EXTRACTED RECORDS START

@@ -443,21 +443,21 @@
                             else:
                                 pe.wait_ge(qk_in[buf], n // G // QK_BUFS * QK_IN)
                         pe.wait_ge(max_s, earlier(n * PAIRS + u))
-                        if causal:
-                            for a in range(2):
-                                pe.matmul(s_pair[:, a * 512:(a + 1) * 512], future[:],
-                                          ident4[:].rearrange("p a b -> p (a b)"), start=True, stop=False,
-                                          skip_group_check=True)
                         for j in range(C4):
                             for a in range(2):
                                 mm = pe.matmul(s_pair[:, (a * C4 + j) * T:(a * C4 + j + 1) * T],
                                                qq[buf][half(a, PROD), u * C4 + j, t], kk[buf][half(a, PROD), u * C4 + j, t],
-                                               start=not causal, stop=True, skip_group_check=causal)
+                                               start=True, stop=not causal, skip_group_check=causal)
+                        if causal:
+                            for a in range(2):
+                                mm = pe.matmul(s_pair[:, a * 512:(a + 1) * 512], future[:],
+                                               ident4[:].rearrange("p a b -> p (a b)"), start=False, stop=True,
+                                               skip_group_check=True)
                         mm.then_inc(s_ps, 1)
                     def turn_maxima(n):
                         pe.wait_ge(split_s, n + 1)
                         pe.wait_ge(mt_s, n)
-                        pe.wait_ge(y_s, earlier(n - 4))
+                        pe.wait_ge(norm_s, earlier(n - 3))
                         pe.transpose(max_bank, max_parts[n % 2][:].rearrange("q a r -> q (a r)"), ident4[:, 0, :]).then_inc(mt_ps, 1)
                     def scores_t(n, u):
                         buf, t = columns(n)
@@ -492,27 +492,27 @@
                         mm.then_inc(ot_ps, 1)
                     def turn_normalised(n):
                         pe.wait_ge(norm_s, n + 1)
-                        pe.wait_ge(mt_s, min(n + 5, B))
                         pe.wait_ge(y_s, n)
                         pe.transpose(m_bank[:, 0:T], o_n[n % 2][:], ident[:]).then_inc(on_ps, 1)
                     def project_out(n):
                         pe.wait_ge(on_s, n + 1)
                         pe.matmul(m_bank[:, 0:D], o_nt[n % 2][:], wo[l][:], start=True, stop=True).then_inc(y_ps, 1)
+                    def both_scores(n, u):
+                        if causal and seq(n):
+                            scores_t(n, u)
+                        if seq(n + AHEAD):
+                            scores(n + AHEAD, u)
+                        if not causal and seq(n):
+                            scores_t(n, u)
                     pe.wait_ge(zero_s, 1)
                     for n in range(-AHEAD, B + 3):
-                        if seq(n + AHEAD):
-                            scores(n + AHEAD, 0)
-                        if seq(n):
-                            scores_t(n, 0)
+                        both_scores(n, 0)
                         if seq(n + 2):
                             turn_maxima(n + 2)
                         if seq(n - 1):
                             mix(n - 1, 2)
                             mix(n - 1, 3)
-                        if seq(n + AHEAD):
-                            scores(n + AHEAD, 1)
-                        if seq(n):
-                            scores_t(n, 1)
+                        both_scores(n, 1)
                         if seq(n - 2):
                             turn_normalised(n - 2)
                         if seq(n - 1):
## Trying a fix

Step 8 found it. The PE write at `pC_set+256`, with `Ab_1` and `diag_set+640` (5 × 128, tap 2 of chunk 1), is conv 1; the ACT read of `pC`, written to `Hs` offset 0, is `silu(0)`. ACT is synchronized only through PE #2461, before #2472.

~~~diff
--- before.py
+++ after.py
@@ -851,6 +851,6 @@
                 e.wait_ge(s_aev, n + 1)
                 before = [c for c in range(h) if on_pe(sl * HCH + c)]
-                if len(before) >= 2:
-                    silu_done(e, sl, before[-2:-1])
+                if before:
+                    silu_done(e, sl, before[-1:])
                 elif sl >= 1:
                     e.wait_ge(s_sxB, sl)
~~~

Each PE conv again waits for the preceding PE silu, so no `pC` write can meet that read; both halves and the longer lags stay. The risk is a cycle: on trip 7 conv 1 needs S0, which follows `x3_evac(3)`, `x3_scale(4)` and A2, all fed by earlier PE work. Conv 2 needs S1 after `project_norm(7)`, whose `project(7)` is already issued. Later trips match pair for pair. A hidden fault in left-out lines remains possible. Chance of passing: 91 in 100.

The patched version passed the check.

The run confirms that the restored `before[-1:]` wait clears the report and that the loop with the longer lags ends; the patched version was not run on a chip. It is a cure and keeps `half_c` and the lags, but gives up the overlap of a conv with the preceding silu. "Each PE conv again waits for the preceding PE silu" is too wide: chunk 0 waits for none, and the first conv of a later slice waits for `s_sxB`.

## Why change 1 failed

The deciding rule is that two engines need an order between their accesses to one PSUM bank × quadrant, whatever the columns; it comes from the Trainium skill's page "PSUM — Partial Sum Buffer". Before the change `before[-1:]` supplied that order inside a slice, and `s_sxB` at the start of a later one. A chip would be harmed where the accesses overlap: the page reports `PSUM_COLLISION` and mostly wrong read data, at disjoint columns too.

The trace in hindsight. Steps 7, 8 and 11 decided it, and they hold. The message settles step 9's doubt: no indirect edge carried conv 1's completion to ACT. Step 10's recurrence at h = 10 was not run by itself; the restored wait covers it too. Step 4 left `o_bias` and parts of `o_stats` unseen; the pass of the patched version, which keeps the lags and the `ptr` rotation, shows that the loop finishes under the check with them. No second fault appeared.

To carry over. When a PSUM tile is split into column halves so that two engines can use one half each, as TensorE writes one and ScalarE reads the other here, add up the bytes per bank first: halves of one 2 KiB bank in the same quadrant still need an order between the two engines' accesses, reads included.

EXTRACTED RECORDS END

> [WORK TASK]: Quote the data above verbatim from its first line to the line that includes "qq[buf][half(a, PROD), u", with both boundary lines retained.

> [YOUR SOLUTION]:
@@ -443,21 +443,21 @@
                             else:
                                 pe.wait_ge(qk_in[buf], n // G // QK_BUFS * QK_IN)
                         pe.wait_ge(max_s, earlier(n * PAIRS + u))
-                        if causal:
-                            for a in range(2):
-                                pe.matmul(s_pair[:, a * 512:(a + 1) * 512], future[:],
-                                          ident4[:].rearrange("p a b -> p (a b)"), start=True, stop=False,
-                                          skip_group_check=True)
                         for j in range(C4):
                             for a in range(2):
                                 mm = pe.matmul(s_pair[:, (a * C4 + j) * T:(a * C4 + j + 1) * T],
                                                qq[buf][half(a, PROD), u * C4 + j, t], kk[buf][half(a, PROD), u * C4 + j, t],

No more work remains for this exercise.